L’ altro punto centrale su cui come Giornate di Marzo abbiamo basato il nostro NO al contratto riguarda gli aumenti salariali,il premio di risultato. Se per l’anno 2021 il rischio di perdere la tassazione agevolata ha portato alla scelta dell’ ultrattività del precedente integrativo, ovvero un massimo di 2200 euro lordi con l’aggiunta di 250 euro di buoni spesa detassati, per il 2022 e 2023 si è raggiunto il valore massimo richiesto in piattaforma di 2700 euro lordi, ma a differenza del passato, quando metà era legato a indicatori qualitativi e più certi, ora ben 1600 euro sono legati ad obiettivi di bilancio e di questi 400 euro agli utili decisi del CdA della IMA, il cosiddetto Premio di piano industriale. Per il presidente della IMA un utile di 350 milioni di euro nel 2022 su fatturato previsto di poco sopra 1,7 miliari e nel 2023 400 milioni su poco meno di 2 miliardi sono risultati sfidanti ma possibili. Il punto è che se questi risultati non arriveranno intorno al 94% del risultato i lavoratori non vedranno quasi il 15% del Premio di risultato. E anche se fosse, con quante ore di straordinari, ferie, ROL e riposi compensativi non goduti? Senza contare altri fattori che abbiamo portato all’attenzione dei lavoratori in alcune assemblee: a inizio anno fino a 200 lavoratori della IMA sono stati in malattia o quarantena per Covid e problemi di approvvigionamento di materie prime e componenti, a cui ora si aggiunge la guerra in Ucraina. Tutti fattori che rischiano di incidere in maniera negativa sul Premio di risultato mentre cresce l’inflazione.
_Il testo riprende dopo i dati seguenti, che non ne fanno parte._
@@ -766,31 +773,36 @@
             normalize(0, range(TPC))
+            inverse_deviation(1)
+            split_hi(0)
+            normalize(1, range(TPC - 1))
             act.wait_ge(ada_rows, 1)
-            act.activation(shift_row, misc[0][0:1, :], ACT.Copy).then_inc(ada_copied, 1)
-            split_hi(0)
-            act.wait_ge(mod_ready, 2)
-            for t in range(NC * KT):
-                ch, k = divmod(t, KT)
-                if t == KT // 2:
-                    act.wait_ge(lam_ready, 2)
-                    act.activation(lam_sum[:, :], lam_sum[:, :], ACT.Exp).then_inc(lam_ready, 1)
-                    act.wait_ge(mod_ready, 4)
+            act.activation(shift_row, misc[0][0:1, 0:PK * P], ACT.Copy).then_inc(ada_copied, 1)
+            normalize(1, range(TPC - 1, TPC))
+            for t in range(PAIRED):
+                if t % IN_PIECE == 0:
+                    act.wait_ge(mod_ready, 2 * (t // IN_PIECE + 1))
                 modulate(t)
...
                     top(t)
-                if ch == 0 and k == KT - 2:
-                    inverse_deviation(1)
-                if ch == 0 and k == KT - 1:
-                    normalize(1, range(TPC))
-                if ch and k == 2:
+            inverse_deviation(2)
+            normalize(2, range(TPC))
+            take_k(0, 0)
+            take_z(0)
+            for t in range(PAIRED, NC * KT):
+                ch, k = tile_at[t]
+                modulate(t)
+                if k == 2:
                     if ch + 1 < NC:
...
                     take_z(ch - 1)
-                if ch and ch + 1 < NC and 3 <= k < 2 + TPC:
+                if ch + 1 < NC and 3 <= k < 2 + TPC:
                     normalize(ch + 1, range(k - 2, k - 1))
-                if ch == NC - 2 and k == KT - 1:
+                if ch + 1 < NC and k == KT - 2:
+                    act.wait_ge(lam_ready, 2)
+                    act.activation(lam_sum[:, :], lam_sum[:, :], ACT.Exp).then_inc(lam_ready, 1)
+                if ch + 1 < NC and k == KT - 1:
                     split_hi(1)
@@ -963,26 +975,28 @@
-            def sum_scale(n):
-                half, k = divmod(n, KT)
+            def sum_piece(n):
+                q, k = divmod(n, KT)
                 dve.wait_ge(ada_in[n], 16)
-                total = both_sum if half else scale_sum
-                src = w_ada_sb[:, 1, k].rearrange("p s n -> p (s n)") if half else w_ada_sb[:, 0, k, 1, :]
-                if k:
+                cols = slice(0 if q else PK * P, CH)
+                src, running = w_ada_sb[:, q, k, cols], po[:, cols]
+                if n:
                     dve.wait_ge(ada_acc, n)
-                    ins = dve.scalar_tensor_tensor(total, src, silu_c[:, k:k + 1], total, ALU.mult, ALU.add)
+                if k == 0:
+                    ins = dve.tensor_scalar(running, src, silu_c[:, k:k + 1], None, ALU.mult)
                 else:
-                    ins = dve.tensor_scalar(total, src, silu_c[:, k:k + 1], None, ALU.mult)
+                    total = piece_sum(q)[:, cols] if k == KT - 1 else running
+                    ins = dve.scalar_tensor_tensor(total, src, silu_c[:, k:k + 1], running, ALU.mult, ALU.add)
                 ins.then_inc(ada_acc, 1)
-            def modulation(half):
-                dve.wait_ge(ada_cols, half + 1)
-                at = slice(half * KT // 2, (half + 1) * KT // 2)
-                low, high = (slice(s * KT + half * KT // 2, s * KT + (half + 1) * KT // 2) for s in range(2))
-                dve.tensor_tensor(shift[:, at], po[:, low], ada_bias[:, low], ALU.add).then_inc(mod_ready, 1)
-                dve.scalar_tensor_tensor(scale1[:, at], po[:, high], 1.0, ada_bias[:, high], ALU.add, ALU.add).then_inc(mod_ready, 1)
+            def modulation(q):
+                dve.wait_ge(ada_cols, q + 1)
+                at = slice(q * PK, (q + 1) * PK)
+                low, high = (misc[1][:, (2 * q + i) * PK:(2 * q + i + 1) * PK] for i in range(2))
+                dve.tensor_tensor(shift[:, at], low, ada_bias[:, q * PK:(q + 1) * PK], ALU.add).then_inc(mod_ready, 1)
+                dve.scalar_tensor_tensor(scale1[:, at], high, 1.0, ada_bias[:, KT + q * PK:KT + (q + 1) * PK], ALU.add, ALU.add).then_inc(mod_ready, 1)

Il 28% dei NO assume un significato maggiore considerando che le assemblee sono iniziate il 2 febbraio, a 2 mesi dallo sciopero, e le votazioni si sono chiuse il 14 marzo a 3 mesi esatti dalla approvazione della ipotesi di accordo da parte del 57% di una RSU formata da 32 delegati Fiom, 6 Fim e 1 Uilm.

Inoltre la erogazione dei 250 euro di buoni spesa a copertura parziale della differenza tra il vecchio Premio di risultato di 2200 euro e quello attuale di 2700 euro è avvenuta poco prima del referendum accompagnata dall’auspicio aziendale per un risultato positivo della votazione sull’ipotesi di accordo. Un interessamento che ha sollevato critiche nelle assemblee

Il rinnovo dell’integrativo non è la fine di un percorso ma l’inizio di una nuova fase. Sia i lavoratori che lo hanno approvato che quelli che lo hanno bocciato chiederanno alla RSU di garantire i loro diritti affinché non rimangano solo parole scritte, e di respingere ogni discriminazione da parte dell’apparato aziendale. Come delegati di Giornate di Marzo agiremo in questa direzione e chiediamo alla Fiom di mostrarsi pronta a sostenere gli interessi dei suoi iscritti e dei lavoratori.